(Extracted material)
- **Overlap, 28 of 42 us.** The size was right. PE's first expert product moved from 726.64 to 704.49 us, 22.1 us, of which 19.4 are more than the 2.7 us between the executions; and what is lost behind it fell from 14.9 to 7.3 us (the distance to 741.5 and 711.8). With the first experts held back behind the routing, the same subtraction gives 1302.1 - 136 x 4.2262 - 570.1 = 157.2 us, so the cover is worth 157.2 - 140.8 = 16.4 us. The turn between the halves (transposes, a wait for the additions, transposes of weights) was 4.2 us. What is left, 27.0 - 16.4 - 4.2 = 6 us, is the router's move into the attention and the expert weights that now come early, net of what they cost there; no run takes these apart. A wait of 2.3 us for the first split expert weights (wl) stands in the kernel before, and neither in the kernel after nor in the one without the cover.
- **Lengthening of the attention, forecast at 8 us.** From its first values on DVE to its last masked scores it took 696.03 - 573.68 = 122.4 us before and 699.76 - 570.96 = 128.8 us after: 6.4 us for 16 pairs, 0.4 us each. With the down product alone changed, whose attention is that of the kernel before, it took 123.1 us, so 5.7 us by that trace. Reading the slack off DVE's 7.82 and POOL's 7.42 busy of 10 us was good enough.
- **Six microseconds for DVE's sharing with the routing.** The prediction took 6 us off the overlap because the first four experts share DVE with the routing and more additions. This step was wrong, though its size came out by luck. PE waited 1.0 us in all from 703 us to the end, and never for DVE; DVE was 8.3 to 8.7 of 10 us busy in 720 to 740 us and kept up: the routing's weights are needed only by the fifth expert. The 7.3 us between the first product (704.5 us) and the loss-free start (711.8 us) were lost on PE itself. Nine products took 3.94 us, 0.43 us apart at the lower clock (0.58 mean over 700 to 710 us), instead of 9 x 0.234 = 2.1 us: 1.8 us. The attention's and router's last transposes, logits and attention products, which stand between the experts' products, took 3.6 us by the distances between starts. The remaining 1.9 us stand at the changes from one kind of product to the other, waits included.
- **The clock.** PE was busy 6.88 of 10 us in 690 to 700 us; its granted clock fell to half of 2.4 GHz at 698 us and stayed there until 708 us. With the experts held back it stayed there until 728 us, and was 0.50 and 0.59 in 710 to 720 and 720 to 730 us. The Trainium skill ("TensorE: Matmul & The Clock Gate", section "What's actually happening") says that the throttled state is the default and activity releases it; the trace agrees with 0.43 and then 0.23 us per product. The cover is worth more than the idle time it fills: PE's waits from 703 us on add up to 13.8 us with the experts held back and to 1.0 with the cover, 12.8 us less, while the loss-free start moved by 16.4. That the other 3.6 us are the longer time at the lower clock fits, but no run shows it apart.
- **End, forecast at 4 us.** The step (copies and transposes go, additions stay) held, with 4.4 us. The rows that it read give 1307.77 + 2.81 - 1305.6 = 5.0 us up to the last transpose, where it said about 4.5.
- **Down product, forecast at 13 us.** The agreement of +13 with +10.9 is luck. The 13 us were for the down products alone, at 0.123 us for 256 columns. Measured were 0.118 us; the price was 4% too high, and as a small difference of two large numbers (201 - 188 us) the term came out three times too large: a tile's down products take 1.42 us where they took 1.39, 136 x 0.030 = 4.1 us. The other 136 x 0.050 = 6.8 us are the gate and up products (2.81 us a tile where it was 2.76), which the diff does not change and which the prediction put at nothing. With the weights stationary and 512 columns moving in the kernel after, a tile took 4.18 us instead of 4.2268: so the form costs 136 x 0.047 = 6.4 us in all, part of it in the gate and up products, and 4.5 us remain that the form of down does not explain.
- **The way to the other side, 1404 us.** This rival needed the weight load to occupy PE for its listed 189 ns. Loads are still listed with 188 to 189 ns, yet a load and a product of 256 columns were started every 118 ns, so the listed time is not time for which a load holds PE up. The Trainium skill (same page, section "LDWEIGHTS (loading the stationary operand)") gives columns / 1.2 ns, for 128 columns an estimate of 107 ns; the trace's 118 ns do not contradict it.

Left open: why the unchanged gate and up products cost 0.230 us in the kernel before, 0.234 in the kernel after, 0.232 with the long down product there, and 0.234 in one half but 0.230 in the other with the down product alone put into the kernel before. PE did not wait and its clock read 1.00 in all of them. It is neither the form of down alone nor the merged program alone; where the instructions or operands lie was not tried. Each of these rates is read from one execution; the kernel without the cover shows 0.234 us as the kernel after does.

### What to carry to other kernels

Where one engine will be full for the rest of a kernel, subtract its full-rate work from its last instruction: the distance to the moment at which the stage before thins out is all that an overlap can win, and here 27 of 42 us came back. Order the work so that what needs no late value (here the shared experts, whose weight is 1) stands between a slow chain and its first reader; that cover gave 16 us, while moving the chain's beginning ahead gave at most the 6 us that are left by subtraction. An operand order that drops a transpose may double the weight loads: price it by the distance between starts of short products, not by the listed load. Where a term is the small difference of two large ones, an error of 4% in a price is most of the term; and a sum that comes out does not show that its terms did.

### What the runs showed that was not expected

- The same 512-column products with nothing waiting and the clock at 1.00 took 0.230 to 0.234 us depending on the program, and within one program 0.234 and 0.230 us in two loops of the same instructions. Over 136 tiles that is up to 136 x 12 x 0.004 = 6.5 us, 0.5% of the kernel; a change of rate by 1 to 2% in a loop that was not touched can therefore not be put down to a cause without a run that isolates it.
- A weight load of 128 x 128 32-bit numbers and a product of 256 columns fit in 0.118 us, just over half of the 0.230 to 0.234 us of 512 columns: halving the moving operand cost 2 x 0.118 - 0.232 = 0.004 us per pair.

(What you should do)
The lines from the one holding "- The same 512-column" to the end of the entries are to be repeated exactly, with both ends included and nothing else.

(Expected answer)
- The same 512-column products with nothing waiting and the clock at 1.00 took 0.230 to 0.234 us depending on the program, and within one program 0.234 and 0.230 us in two loops of the same instructions. Over 136 tiles that is up to 136 x 12 x 0.004 = 6.5 us, 0.5% of the kernel; a change of rate by 1 to 2% in a loop that was not touched can therefore not be put down to a cause without a run that isolates it.
- A weight load of 128 x 128 32-bit numbers and a product of 256 columns fit in 0.118 us, just over half of the 0.230 to 0.234 us of 512 columns: halving the moving operand cost 2 x 0.118 - 0.232 = 0.004 us per pair.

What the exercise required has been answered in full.